I have the following configuration (for example):

DataCenter1

-dtc1_cluster1

-dtc1_cluster2

-dtc1_cluster3

DataCenter2

-dtc2_cluster1

dtc1_cluster1 is solely for development VMs; dtc1_cluster2 is for desktop VMs; and dtc1_cluster3 is for Production

dtc2_cluster1 is for my DMZ

Now I want desktop staff to have full access to dtc1_cluster2. Access in terms of taking snapshots, power on/off vms, and migrate to other hosts which may include moving storage locations.

PROBLEM:

if I assign those rights at dtc1_cluster2, i do not get vmotion of any kind.

SOLUTION:

I have to assign the rights at the dtc1 (datacenter) level in order to get vmotion in dtc1_cluster2 [this has been confirmed and verified by vmware support and ruled as BY-DESIGN]

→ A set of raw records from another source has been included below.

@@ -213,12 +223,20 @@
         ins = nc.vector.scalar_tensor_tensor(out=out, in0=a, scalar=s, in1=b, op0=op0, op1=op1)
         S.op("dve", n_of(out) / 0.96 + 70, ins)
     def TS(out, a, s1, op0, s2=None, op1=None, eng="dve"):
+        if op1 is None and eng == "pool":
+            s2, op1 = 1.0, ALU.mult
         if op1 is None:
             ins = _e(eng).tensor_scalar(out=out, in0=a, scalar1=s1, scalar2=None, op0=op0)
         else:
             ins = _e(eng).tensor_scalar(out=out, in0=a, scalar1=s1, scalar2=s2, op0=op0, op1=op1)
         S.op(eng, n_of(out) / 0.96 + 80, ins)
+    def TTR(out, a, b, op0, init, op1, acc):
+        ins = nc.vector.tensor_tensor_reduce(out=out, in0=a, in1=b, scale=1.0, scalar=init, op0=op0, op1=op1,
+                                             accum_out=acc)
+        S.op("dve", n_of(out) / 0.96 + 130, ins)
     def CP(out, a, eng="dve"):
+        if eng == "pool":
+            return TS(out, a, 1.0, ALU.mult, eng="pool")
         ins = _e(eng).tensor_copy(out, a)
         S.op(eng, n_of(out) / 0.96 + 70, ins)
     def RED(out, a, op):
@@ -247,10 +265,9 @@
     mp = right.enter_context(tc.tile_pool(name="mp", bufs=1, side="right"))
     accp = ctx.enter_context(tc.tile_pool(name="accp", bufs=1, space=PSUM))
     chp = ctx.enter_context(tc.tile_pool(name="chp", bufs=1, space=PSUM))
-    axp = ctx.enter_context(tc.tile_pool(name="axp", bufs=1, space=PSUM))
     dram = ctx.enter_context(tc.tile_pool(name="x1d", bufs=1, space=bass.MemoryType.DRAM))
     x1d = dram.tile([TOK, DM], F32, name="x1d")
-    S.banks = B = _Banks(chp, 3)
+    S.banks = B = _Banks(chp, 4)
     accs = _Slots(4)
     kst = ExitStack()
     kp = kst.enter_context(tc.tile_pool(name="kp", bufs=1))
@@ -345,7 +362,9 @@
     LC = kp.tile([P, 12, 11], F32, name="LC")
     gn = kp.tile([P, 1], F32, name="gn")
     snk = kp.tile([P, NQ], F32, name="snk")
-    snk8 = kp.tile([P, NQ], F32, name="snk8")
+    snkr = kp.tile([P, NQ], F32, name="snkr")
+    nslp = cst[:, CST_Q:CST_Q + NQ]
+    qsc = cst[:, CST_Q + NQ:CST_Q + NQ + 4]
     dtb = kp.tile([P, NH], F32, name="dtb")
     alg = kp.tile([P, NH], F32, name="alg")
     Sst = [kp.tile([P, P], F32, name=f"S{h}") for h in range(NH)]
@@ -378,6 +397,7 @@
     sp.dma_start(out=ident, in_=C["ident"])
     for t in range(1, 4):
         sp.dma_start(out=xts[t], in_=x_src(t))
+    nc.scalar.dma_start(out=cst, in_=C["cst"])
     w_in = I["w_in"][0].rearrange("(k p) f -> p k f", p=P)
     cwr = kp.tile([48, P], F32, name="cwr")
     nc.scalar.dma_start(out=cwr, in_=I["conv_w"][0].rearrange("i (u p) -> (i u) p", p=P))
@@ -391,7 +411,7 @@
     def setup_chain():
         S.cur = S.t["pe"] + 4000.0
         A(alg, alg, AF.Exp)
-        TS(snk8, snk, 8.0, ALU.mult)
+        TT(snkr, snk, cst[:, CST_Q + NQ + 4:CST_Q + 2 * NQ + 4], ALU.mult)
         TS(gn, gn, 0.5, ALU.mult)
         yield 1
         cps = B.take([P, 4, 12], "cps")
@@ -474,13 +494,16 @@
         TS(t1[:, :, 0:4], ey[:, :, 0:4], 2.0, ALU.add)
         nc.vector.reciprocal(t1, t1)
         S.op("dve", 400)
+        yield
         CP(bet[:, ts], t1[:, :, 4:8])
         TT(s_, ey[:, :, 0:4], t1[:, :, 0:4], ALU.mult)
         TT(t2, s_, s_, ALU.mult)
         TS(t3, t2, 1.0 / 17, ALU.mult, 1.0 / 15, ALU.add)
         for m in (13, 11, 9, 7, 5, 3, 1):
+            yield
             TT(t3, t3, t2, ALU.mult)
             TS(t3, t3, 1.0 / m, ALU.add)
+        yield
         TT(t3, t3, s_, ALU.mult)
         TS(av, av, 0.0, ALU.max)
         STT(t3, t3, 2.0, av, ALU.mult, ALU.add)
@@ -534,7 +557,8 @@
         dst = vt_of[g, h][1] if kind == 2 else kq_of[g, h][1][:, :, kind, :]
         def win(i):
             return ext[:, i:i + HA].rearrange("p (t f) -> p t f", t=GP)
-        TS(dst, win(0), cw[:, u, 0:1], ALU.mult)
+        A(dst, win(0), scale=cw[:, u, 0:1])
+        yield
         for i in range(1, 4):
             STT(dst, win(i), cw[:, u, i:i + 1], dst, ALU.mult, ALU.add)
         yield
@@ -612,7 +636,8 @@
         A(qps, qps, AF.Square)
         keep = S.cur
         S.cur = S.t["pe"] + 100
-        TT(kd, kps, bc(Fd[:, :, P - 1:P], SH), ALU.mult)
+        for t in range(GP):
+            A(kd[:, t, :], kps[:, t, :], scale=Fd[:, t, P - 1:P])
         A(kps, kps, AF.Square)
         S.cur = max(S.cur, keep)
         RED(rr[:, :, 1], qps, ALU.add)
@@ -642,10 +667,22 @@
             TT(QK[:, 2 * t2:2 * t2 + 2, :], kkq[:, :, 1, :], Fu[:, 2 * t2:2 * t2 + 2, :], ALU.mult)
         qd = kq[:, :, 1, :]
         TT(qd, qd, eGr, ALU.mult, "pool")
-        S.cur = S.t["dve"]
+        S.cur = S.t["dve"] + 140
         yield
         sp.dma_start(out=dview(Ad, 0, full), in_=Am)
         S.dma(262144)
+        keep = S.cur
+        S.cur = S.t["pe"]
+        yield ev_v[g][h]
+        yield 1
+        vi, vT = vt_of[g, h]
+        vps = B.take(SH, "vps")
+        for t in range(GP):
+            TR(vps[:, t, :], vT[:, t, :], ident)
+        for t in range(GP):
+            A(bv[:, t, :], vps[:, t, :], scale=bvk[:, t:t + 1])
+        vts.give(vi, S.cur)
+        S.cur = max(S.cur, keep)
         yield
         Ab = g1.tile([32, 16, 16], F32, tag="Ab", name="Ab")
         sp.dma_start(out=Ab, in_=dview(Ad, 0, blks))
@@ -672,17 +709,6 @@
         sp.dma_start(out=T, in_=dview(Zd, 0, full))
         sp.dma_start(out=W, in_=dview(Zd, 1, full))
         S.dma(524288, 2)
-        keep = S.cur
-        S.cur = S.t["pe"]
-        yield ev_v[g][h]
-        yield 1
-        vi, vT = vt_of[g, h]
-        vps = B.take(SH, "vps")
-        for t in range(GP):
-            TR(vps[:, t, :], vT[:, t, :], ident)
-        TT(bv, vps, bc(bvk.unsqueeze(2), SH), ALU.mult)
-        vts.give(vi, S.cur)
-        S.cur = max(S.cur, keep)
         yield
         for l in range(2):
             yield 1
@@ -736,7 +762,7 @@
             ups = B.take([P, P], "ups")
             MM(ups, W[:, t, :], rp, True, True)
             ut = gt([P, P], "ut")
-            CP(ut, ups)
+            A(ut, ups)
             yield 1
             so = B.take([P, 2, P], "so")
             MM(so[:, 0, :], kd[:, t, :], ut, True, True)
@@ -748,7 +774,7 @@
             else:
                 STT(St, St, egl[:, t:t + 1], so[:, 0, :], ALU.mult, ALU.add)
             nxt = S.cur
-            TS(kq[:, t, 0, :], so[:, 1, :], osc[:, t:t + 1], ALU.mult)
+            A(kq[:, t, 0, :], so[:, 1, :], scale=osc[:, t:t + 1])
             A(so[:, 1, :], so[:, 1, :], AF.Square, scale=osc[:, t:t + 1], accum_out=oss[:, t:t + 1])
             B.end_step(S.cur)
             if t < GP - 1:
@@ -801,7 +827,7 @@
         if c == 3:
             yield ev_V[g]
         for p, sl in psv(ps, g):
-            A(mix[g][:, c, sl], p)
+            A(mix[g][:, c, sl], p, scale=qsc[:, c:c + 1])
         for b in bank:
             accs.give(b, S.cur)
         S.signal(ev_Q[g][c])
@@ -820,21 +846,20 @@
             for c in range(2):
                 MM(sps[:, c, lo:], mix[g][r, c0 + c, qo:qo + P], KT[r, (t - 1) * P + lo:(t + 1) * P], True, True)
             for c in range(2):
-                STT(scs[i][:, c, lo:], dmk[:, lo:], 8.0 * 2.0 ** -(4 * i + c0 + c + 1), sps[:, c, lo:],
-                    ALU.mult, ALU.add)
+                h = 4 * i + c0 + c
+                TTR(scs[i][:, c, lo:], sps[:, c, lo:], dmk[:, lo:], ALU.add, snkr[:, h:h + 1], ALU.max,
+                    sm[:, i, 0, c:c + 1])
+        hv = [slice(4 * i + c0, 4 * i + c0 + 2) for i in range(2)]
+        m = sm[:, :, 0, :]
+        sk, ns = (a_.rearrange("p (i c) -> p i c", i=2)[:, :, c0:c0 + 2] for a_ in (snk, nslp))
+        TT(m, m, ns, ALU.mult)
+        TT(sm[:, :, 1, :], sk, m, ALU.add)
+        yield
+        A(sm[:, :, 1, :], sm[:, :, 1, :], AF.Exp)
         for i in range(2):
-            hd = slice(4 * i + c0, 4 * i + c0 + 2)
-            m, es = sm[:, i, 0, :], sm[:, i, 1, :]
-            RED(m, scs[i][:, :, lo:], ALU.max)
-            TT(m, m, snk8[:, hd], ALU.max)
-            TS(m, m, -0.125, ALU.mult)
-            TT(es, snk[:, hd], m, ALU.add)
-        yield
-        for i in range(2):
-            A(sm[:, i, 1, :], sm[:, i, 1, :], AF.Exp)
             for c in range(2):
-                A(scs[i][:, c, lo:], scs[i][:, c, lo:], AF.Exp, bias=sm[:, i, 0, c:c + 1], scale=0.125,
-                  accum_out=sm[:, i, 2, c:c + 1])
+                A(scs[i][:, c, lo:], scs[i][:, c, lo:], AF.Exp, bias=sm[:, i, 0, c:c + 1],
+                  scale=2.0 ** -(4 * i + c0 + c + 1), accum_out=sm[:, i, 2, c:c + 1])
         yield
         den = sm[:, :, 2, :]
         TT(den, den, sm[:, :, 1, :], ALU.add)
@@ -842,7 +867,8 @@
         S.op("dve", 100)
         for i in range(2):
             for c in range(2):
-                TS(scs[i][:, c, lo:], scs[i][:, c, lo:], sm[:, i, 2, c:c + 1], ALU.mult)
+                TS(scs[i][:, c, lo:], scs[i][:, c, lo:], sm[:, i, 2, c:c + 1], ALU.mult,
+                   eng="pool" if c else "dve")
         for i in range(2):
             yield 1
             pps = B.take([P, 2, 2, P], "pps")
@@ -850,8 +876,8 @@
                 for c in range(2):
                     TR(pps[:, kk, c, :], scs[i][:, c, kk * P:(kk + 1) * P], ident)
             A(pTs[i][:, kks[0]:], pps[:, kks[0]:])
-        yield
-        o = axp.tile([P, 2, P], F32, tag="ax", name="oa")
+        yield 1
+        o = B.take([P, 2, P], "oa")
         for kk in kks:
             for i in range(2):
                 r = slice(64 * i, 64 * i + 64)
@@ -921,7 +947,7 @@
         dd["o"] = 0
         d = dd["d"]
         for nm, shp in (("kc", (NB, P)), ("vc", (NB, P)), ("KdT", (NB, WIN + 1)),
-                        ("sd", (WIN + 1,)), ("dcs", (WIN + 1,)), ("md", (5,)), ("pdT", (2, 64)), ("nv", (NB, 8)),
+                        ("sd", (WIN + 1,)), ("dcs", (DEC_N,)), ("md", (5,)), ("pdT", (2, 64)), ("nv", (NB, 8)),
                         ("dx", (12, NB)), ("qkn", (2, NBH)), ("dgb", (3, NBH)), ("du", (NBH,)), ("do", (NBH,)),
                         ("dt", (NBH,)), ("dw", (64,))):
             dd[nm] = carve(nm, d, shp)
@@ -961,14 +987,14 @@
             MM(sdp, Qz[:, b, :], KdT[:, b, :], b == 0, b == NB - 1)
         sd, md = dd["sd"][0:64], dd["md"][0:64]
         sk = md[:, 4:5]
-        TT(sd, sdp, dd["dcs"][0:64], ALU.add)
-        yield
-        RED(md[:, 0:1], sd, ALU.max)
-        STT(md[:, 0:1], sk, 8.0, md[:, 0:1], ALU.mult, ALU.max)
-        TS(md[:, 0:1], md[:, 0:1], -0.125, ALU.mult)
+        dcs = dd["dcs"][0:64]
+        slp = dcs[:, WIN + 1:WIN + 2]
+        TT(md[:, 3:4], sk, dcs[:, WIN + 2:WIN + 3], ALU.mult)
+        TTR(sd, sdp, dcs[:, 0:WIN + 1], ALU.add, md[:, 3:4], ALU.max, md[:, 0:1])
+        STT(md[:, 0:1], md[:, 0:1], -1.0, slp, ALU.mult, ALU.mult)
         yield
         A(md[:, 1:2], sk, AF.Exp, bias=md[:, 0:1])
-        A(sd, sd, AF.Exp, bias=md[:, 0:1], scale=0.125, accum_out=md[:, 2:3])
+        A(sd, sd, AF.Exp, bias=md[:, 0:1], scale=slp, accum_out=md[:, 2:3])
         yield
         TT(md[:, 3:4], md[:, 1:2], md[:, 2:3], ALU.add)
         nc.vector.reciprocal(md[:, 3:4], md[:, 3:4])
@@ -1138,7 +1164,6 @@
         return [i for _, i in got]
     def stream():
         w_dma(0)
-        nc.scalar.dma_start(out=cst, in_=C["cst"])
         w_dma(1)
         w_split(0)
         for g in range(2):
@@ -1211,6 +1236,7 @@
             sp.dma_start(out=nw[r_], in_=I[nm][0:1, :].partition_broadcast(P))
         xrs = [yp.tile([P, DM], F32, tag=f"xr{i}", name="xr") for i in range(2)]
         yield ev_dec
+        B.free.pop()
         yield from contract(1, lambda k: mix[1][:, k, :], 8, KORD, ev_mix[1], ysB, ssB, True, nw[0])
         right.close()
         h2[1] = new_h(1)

To me this is a FLAWED design. I say that with a grain of salt because I do not want to issue vmotion permission at the datacenter level (dtc1). Because my desktop staff do not need to see the other clusters in the datacenter nor do I want them to have vmotion in those clusters. I only want them to interact with the desktop cluster dtc1_cluster2.

Has anyone else ran into this problem? Because I feel that vmotion should still be allowed at the CLUSTER level within the DATACENTER despite the permissions only being assigned at the CLUSTER.

I have everything else assigned and working except for vmotion.

This to me for my environment, does not work as expected and should be addressed in the next release. Not even Windows permissions work like this. I shouldn't have to assign full-control at the top level tree, so that a user can do something in a sub-folder when i don't want them to have access to other sub-folders in that tree.